İki farklı türdeki görevdeş karakterler birbirlerine ortak atadan kalıtılma nedeniyle değil yakınsayan evrim geçirdiklerinden benzerler.

Diğer bir deyişle iki karakterin görevdeş olması için iki ayrı soyda birbirlerinden bağımsız olarak evrimleşmiş olmaları gerekir.

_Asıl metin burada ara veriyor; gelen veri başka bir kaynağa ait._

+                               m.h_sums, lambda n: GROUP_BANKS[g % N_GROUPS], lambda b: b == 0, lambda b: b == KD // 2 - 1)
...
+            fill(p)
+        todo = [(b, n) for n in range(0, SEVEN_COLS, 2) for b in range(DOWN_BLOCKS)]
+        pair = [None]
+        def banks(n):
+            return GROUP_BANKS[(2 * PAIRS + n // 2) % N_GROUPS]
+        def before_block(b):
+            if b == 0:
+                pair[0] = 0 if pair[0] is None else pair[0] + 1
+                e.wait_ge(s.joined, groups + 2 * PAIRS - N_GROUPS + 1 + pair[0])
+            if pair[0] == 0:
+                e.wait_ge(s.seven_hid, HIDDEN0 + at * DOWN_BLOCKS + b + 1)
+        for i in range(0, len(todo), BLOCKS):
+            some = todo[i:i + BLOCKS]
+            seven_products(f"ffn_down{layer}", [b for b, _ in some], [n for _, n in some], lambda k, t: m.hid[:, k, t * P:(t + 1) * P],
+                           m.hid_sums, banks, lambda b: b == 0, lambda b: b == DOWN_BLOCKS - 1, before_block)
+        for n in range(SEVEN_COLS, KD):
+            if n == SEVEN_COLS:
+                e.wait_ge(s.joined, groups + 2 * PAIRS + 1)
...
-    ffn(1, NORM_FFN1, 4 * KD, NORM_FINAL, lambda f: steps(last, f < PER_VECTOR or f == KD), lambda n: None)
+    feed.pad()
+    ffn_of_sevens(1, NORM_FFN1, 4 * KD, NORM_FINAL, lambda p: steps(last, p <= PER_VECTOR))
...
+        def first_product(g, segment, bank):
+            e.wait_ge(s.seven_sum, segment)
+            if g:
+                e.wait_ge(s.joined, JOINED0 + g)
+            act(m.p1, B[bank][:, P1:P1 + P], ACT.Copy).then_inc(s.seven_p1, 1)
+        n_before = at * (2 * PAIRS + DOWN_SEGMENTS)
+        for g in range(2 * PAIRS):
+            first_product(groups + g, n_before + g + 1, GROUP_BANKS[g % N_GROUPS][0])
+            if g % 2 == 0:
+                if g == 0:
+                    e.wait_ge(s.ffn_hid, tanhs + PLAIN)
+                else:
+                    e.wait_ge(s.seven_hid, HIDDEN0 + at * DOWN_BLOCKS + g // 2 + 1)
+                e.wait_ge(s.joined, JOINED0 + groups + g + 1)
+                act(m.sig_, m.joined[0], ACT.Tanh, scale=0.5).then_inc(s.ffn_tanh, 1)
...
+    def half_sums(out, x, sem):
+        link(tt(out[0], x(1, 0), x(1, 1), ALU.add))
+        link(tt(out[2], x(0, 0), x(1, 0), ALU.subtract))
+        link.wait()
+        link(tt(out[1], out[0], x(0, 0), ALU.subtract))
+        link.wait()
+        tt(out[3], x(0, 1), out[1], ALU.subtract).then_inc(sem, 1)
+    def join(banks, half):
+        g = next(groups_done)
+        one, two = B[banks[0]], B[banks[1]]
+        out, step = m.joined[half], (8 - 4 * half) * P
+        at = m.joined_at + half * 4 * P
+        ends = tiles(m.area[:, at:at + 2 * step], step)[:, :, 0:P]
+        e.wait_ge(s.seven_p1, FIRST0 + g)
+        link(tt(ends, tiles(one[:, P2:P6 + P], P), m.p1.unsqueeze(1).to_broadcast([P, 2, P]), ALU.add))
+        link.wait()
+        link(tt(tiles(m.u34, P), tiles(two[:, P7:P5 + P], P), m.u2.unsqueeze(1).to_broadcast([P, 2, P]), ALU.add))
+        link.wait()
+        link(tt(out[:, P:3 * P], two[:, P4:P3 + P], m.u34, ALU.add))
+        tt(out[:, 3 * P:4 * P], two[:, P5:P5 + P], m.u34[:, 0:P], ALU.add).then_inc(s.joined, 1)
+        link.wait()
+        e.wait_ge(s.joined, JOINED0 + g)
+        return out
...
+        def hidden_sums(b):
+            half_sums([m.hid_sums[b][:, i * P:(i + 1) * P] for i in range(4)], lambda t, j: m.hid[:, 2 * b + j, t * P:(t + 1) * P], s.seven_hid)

Bkz. kökendeş ve homoplasiyoz karakterler.

Yoruma sekme
Diğer sitelerde paylaş

  • 2 yıl sonra...

Atasal gençlik döneminin bazı özelliklerine sahip ve ancak üreme sistemi olgunlaşmış bir ergin olmak. Gençtiplilik değişimi, “çocuk tipli” bir yetişkin olan organizmanın gelişim dönemindeki bir evrimsel SK0-003  değişimdir.Bir popülasyonun nesilden nesile gen sıklıklarındaki rasgele değişiklikler. Bu durum örnekleme hatasının bir sonucu olarak ortaya çıkar, bazı genotipler diğerlerine göre, "daha iyi" oldukları için değil sırf şanslı oldukları için daha fazla çoğalırlar. Bu işlem bir popülasyondaki gen sıklıklarının zamanla sürüklenmesine sebep olur. Kimi zaman bazı genler popülasyondan tamamen "dışarı sürüklenebilirler" (yani, bir genin sıklığı yalnızca şansın bir eseri olarak sıfıra düşebilir). Bir popülasyonda genetik sürüklenmenin genellikle genetik çeşitliliği azaltıcı etkisi vardır.

Yoruma sekme
Diğer sitelerde paylaş

Katılın Görüşlerinizi Paylaşın

Şu anda misafir olarak gönderiyorsunuz. Eğer ÜYE iseniz, ileti gönderebilmek için HEMEN GİRİŞ YAPIN.
Eğer üye değilseniz hemen KAYIT OLUN.
Not: İletiniz gönderilmeden önce bir Moderatör kontrolünden geçirilecektir.

Misafir
Maalesef göndermek istediğiniz içerik izin vermediğimiz terimler içeriyor. Aşağıda belirginleştirdiğimiz terimleri lütfen tekrar düzenleyerek gönderiniz.
Bu başlığa cevap yaz

×   Zengin metin olarak yapıştırıldı..   Onun yerine sade metin olarak yapıştır

  Only 75 emoji are allowed.

×   Your link has been automatically embedded.   Display as a link instead

×   Önceki içeriğiniz geri getirildi..   Editörü temizle

×   You cannot paste images directly. Upload or insert images from URL.

×
×
  • Yeni Oluştur...

Önemli Bilgiler

Bu siteyi kullanmaya başladığınız anda kuralları kabul ediyorsunuz Kullanım Koşulu.